▶ **What is needed**
Below are the entries to work from; restate word for word the portion that opens with the line containing "n0, SLOTS), 1]" and closes with the line containing "GT, 2 * GT), 0]", keeping both.

= = =

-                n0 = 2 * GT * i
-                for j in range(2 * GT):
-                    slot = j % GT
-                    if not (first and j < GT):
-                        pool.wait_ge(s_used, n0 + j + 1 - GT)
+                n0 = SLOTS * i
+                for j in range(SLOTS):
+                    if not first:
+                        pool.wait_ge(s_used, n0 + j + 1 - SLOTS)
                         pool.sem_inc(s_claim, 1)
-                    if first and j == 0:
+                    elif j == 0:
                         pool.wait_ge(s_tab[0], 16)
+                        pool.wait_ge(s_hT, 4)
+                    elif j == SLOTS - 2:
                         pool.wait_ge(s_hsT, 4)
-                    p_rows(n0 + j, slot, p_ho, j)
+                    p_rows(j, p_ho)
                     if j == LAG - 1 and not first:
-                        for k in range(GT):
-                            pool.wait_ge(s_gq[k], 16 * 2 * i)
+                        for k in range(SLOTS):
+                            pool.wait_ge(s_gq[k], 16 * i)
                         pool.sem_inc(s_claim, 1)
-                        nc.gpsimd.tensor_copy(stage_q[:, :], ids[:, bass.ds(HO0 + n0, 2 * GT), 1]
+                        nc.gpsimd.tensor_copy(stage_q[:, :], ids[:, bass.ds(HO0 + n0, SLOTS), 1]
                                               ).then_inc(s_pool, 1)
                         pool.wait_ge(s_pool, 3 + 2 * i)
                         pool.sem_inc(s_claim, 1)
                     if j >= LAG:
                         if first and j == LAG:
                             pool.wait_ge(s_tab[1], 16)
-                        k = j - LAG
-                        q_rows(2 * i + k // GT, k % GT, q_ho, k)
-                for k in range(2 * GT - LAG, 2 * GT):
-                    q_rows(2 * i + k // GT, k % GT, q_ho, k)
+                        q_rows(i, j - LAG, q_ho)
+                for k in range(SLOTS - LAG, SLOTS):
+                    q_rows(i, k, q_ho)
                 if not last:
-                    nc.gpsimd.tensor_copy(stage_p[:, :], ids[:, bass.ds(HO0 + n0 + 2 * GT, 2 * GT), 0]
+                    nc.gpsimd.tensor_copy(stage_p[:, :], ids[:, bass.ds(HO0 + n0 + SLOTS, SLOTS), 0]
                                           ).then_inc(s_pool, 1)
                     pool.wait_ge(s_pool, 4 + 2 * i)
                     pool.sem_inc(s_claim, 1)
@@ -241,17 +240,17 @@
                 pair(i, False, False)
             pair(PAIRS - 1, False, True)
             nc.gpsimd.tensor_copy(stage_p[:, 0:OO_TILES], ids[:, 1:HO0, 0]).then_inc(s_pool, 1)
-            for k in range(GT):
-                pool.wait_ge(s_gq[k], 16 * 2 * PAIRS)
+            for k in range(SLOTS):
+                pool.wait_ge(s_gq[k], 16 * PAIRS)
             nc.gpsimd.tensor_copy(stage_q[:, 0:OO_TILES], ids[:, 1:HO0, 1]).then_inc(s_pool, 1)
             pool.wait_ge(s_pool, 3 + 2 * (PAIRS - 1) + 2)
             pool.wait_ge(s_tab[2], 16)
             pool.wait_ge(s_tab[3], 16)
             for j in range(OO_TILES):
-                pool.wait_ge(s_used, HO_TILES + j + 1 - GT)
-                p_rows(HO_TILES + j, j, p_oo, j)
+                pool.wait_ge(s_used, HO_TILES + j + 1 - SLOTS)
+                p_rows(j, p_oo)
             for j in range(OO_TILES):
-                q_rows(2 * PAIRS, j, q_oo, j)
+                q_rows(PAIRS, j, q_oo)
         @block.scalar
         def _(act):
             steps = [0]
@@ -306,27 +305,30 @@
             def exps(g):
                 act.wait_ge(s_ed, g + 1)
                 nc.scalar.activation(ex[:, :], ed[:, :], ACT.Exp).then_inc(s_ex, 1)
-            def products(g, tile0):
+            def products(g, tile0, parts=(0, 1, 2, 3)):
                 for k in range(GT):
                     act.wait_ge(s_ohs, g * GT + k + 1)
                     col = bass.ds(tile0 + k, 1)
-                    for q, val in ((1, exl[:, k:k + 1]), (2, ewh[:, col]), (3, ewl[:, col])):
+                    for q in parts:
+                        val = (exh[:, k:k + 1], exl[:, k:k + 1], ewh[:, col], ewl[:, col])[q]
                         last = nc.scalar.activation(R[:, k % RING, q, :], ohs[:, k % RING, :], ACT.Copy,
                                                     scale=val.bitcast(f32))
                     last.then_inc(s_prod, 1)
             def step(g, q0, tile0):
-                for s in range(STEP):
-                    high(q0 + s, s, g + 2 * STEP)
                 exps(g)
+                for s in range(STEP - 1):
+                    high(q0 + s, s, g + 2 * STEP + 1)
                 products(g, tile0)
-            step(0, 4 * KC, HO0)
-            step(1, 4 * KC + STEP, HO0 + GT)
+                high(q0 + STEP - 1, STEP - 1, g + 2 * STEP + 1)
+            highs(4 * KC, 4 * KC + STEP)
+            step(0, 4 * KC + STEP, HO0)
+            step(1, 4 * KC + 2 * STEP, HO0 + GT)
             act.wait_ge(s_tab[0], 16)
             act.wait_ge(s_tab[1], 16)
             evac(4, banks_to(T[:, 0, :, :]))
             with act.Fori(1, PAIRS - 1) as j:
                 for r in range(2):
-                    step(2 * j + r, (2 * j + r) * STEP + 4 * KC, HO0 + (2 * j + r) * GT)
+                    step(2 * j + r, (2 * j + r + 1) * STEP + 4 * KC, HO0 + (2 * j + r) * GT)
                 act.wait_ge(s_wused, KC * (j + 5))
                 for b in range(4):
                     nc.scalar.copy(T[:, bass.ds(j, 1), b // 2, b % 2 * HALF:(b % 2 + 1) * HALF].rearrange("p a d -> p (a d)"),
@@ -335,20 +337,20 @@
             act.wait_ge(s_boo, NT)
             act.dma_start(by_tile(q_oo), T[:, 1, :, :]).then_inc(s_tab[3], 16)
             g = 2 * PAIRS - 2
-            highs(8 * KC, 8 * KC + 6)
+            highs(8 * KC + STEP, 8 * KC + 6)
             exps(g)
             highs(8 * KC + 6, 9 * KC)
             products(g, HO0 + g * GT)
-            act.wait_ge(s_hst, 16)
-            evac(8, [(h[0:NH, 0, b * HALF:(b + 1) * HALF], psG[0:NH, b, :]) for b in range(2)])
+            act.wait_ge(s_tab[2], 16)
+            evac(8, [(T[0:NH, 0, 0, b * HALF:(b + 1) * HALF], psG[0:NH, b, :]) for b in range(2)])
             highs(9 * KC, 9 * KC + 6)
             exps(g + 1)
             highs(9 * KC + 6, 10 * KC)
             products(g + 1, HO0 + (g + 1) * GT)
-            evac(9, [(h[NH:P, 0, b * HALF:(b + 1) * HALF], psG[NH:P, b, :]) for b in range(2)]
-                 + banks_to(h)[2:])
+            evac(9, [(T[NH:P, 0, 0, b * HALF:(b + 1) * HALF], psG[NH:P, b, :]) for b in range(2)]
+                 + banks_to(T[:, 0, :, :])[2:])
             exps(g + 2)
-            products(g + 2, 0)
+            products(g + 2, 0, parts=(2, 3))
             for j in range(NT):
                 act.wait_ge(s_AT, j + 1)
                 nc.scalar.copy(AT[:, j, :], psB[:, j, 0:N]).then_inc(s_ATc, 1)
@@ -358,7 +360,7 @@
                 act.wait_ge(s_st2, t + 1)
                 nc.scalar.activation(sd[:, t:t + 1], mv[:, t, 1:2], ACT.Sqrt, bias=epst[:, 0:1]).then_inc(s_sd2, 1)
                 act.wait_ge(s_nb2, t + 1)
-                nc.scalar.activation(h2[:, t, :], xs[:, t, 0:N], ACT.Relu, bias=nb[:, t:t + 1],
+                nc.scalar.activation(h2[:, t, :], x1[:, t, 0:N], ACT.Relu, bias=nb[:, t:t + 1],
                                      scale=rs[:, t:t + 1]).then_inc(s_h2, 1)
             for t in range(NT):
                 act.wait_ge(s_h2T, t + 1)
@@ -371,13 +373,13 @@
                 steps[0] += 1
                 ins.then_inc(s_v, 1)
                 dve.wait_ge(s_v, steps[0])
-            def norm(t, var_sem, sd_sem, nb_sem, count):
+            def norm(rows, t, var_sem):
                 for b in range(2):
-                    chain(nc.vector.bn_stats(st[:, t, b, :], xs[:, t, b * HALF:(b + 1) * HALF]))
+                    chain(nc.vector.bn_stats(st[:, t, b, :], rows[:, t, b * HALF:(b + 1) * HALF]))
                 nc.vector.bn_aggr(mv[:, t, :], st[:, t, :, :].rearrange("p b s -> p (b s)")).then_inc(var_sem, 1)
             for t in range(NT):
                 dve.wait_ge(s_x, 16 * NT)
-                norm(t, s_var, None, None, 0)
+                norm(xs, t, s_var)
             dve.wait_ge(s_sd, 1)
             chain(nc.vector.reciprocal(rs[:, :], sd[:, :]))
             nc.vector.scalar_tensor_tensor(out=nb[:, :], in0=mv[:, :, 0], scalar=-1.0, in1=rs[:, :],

= = =

▶ **Answer space**
+                        nc.gpsimd.tensor_copy(stage_q[:, :], ids[:, bass.ds(HO0 + n0, SLOTS), 1]
                                               ).then_inc(s_pool, 1)
                         pool.wait_ge(s_pool, 3 + 2 * i)
                         pool.sem_inc(s_claim, 1)
                     if j >= LAG:
                         if first and j == LAG:
                             pool.wait_ge(s_tab[1], 16)
-                        k = j - LAG
-                        q_rows(2 * i + k // GT, k % GT, q_ho, k)
-                for k in range(2 * GT - LAG, 2 * GT):
-                    q_rows(2 * i + k // GT, k % GT, q_ho, k)
+                        q_rows(i, j - LAG, q_ho)
+                for k in range(SLOTS - LAG, SLOTS):
+                    q_rows(i, k, q_ho)
                 if not last:
-                    nc.gpsimd.tensor_copy(stage_p[:, :], ids[:, bass.ds(HO0 + n0 + 2 * GT, 2 * GT), 0]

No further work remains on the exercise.